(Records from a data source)
============

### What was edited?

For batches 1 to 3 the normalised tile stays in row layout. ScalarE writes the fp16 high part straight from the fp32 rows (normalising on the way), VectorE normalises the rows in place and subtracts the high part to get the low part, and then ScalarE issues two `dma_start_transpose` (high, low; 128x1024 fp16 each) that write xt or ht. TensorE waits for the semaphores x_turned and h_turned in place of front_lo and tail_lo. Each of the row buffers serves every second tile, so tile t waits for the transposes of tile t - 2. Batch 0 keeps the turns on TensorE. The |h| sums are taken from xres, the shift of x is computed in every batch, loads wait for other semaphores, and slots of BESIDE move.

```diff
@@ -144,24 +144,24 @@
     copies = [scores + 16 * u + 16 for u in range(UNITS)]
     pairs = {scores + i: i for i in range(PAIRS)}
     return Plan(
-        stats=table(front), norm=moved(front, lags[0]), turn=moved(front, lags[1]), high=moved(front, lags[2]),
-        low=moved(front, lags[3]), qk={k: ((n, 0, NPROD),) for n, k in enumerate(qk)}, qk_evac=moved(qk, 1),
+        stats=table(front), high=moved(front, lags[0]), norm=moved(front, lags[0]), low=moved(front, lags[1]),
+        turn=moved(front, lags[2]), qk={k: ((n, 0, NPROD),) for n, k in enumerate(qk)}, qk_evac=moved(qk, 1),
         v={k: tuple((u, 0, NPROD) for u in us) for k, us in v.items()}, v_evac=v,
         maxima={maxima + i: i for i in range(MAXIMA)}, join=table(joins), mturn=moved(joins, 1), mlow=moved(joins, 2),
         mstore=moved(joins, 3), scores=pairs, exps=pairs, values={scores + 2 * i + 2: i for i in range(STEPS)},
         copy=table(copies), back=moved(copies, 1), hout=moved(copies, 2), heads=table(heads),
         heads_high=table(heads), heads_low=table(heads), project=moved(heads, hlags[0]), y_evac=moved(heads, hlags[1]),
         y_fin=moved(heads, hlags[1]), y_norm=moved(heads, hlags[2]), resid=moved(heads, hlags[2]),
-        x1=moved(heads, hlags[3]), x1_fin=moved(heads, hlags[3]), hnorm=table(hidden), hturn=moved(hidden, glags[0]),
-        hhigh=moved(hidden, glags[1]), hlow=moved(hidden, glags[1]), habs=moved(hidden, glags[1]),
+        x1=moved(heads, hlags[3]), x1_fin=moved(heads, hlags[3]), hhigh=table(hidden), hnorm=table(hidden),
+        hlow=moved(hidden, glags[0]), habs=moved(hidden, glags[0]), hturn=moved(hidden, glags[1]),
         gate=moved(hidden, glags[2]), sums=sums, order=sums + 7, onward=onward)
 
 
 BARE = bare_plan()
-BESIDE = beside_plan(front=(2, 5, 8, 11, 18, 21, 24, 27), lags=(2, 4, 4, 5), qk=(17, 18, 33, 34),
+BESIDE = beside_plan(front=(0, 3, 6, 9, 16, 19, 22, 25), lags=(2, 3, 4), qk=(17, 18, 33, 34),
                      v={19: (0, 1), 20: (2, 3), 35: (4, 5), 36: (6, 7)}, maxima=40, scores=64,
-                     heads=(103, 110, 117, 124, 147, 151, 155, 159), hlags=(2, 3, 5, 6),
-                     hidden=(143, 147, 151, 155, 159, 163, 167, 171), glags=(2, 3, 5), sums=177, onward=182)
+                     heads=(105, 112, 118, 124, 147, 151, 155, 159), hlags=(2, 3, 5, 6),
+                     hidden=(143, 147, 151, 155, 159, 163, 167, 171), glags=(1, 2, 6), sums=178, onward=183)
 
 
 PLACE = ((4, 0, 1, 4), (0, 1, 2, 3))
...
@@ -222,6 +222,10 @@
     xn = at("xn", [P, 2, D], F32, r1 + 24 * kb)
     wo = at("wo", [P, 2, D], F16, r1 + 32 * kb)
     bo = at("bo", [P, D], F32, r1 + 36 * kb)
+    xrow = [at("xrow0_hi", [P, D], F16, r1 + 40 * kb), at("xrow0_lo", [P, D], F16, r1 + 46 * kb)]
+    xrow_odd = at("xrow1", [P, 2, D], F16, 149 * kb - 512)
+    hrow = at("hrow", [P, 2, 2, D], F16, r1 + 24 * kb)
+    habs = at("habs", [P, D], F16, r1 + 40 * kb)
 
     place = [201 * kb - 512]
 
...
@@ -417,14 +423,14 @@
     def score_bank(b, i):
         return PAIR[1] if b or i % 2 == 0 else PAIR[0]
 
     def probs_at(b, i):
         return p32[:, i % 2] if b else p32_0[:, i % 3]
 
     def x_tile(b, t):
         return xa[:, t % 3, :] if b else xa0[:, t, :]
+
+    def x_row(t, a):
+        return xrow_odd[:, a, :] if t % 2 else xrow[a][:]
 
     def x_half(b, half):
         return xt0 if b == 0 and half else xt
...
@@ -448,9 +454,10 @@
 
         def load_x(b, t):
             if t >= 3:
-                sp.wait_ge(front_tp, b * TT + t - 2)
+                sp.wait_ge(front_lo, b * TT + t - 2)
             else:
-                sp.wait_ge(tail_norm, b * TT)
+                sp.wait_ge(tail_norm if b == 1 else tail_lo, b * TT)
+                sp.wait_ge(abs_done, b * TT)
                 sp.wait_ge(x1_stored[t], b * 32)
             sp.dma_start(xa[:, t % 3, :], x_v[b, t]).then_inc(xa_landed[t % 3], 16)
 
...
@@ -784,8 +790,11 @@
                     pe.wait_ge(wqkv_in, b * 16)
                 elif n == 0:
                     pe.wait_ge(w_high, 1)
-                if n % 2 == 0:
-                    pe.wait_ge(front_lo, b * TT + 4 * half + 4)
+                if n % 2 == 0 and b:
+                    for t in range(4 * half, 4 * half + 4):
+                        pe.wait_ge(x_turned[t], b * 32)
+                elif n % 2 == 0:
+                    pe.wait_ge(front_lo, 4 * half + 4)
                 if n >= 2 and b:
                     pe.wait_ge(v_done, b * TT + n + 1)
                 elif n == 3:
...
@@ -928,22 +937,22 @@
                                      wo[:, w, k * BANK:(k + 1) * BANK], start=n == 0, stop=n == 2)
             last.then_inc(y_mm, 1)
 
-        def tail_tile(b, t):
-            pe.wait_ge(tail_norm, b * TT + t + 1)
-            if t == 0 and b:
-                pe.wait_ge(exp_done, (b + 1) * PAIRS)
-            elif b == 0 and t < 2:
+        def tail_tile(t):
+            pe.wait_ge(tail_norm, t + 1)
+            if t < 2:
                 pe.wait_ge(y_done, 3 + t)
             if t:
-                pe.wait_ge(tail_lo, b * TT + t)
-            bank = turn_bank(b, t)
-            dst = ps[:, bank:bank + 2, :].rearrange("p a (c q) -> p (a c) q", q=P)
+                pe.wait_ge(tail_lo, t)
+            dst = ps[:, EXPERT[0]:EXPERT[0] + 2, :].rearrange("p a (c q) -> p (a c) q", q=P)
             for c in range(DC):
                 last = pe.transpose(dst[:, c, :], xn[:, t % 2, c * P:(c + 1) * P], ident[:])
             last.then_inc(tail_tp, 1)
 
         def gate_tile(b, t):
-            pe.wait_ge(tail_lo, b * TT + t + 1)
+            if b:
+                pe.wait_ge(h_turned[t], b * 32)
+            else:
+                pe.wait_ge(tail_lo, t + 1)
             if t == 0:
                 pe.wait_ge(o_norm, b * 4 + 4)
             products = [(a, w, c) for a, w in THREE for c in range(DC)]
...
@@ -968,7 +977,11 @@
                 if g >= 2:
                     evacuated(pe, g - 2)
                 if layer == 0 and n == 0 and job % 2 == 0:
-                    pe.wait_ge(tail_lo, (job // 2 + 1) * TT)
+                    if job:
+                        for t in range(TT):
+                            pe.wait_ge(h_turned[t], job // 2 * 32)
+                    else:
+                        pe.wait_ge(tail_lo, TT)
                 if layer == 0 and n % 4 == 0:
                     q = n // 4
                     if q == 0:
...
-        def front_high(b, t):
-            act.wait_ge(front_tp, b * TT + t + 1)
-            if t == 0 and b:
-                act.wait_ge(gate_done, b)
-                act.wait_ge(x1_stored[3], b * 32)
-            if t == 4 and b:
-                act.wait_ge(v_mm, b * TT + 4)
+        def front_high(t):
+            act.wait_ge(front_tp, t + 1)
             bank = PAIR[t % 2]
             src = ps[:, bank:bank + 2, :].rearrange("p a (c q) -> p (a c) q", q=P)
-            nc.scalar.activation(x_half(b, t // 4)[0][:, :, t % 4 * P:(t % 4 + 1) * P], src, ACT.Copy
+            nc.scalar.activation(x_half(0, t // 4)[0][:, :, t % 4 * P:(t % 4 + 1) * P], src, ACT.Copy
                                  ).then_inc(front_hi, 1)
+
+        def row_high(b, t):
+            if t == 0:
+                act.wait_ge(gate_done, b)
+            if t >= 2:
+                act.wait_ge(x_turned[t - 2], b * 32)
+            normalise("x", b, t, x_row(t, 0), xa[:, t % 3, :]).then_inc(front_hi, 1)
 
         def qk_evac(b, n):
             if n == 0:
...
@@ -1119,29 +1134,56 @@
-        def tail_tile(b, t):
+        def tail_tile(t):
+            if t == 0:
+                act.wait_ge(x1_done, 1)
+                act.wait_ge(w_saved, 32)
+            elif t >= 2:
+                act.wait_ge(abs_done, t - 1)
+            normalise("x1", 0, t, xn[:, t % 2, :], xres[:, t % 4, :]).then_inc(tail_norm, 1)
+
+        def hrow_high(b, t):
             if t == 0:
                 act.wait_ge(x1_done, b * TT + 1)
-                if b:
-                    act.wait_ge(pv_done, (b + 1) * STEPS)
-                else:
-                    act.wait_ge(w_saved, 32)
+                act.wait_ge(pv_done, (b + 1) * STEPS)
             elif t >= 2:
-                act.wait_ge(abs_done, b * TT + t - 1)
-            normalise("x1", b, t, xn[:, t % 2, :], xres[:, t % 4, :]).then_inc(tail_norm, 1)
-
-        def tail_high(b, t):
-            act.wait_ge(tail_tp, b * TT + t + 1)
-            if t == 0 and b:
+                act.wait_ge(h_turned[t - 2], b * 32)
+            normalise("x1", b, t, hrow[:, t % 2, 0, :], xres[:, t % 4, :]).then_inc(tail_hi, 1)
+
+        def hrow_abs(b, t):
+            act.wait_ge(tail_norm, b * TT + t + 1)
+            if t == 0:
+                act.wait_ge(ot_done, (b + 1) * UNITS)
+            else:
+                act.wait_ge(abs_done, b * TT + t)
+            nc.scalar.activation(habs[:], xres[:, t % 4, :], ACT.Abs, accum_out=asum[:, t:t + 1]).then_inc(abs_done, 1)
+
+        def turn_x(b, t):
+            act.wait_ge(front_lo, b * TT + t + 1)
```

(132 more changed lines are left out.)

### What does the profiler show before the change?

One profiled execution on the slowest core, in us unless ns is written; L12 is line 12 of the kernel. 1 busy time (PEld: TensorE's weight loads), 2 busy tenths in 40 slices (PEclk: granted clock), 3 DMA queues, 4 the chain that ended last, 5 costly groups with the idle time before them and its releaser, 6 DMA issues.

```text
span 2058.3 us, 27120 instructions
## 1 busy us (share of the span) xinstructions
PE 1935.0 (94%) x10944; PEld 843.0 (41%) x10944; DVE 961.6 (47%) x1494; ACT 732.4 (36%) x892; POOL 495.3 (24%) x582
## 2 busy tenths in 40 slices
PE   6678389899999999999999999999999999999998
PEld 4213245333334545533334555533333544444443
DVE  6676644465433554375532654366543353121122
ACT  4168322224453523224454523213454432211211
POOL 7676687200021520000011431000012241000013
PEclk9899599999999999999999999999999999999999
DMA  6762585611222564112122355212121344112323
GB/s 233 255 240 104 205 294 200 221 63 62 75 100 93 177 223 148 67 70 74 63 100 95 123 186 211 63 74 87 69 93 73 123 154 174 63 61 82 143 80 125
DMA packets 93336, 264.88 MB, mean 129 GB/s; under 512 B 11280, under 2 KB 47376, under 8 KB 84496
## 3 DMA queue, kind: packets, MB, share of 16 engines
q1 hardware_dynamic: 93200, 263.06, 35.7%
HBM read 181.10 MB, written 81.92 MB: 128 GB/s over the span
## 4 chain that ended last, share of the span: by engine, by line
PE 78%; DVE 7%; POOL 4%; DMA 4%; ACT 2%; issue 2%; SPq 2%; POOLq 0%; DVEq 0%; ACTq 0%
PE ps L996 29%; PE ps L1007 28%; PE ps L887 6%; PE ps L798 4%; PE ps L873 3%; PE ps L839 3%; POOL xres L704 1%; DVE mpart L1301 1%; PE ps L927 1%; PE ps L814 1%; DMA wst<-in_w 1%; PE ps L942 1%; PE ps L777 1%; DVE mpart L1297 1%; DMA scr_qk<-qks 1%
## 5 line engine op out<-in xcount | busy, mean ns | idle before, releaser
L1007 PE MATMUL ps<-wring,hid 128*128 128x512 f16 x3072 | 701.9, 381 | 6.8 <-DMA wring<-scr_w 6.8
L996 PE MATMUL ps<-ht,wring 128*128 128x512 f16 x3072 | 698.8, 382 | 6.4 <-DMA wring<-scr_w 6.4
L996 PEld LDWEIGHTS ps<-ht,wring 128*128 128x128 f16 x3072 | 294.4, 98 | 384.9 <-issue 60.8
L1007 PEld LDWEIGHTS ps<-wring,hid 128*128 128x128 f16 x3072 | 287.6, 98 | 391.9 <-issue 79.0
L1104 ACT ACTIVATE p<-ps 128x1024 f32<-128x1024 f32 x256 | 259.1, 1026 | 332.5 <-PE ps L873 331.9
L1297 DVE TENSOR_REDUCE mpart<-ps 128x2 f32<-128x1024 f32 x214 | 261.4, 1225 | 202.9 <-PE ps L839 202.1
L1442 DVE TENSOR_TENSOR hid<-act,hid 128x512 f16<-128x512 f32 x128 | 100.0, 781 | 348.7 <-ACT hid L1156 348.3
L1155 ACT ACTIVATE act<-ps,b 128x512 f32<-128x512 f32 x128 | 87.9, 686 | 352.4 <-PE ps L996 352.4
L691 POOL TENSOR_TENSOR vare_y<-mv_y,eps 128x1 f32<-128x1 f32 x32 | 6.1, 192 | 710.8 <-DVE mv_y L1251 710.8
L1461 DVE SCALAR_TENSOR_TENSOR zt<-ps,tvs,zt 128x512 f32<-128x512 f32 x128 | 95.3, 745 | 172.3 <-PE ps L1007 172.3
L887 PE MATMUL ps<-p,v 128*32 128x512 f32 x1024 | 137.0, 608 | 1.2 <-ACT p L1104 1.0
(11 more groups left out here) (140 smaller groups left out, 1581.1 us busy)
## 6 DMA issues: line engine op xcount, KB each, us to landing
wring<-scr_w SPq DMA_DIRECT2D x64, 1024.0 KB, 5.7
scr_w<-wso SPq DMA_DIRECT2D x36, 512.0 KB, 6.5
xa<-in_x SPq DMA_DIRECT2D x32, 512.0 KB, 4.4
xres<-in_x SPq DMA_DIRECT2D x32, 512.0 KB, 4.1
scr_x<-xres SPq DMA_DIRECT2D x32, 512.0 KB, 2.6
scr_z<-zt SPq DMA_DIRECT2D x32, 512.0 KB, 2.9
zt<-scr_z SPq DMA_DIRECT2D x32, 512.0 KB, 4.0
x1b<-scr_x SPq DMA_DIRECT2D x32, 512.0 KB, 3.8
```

============

* WORK ITEM *
Scan the data above and report each line in which "xcount" is present.

* EXPECTED ANSWER *
## 5 line engine op out<-in xcount | busy, mean ns | idle before, releaser
## 6 DMA issues: line engine op xcount, KB each, us to landing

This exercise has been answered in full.